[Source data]

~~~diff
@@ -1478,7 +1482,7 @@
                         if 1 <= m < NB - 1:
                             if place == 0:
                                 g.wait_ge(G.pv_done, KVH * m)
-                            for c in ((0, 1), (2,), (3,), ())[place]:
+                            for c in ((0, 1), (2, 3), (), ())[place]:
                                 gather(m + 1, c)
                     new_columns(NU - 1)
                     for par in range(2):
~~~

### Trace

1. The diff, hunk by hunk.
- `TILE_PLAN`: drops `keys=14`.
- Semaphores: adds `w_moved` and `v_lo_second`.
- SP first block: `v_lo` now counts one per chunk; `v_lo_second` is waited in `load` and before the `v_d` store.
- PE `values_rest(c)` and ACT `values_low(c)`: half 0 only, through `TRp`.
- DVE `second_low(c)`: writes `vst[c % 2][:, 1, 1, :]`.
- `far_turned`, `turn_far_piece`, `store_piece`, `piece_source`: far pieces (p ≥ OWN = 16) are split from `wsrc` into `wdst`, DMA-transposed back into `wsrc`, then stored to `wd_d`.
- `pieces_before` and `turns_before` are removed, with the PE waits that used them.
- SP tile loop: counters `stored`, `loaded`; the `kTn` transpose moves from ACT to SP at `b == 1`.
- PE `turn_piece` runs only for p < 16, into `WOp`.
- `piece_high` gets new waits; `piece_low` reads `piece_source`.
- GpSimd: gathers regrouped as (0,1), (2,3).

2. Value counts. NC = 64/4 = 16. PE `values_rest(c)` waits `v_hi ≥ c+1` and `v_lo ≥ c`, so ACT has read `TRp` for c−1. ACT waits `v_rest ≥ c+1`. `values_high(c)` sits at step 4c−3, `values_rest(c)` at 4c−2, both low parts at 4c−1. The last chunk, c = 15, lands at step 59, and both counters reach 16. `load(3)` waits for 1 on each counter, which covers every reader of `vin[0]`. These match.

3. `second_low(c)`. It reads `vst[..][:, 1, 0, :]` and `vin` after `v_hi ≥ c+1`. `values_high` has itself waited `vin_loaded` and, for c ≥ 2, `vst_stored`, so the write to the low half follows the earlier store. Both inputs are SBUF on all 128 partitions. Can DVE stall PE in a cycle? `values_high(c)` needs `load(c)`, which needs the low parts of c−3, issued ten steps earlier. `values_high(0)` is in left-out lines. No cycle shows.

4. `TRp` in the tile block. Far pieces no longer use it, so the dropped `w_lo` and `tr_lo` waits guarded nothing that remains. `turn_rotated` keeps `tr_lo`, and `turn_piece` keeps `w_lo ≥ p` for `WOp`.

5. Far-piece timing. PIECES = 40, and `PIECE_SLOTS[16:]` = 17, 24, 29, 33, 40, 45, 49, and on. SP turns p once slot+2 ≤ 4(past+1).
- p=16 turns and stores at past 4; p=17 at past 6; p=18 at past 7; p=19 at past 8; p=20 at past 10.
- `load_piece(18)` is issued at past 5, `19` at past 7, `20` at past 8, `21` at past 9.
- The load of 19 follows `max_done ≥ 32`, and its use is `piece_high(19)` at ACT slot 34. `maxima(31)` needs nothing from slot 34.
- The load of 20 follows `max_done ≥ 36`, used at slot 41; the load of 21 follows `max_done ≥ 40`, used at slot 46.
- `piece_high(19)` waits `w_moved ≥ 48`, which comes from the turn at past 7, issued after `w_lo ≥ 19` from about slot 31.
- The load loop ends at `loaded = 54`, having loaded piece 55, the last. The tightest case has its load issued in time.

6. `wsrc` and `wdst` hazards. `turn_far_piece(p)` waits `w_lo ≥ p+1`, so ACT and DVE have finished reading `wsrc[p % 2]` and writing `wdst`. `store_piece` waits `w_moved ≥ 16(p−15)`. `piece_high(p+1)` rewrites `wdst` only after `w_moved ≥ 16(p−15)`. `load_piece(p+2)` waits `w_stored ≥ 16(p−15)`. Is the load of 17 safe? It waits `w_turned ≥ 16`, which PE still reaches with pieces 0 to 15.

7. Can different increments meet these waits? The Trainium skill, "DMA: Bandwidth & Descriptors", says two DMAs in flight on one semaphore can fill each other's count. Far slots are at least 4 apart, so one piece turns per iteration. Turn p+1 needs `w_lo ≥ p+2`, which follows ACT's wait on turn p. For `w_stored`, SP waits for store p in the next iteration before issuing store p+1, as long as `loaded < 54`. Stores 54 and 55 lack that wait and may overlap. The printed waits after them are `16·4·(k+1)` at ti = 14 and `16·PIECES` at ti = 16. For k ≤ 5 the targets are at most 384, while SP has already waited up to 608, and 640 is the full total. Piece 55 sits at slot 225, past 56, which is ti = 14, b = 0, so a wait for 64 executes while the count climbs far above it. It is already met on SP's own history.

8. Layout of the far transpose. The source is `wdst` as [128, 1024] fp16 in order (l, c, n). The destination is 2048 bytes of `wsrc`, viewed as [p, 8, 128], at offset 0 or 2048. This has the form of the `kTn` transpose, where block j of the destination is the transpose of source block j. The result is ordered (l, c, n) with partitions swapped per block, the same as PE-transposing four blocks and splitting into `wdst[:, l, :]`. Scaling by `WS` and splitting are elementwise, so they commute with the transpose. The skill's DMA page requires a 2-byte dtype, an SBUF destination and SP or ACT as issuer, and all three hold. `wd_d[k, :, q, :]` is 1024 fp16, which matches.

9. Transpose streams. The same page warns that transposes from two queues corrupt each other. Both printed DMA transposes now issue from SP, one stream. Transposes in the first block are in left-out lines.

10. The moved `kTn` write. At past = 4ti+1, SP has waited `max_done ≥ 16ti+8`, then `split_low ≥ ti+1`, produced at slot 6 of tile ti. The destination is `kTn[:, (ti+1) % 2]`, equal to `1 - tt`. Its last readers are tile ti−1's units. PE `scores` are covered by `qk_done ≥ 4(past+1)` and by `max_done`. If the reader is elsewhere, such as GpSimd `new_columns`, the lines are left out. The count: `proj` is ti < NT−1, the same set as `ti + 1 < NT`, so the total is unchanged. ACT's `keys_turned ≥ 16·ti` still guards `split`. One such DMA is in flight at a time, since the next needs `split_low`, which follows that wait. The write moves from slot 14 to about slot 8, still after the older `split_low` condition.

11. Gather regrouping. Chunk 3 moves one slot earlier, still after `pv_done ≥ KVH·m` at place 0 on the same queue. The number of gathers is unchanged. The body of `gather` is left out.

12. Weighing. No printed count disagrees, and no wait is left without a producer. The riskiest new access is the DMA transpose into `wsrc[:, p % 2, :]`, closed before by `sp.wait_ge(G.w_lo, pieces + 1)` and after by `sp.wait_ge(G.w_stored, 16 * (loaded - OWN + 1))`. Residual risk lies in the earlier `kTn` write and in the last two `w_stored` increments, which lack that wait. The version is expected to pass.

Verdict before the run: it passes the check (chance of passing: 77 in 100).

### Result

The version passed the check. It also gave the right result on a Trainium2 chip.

▶ _Problem statement_
Lines from the one that contains "Verdict before the" through the final line of the entries must be duplicated exactly, and no other lines.

▶ _Output of the task_
Verdict before the run: it passes the check (chance of passing: 77 in 100).

### Result

The version passed the check. It also gave the right result on a Trainium2 chip.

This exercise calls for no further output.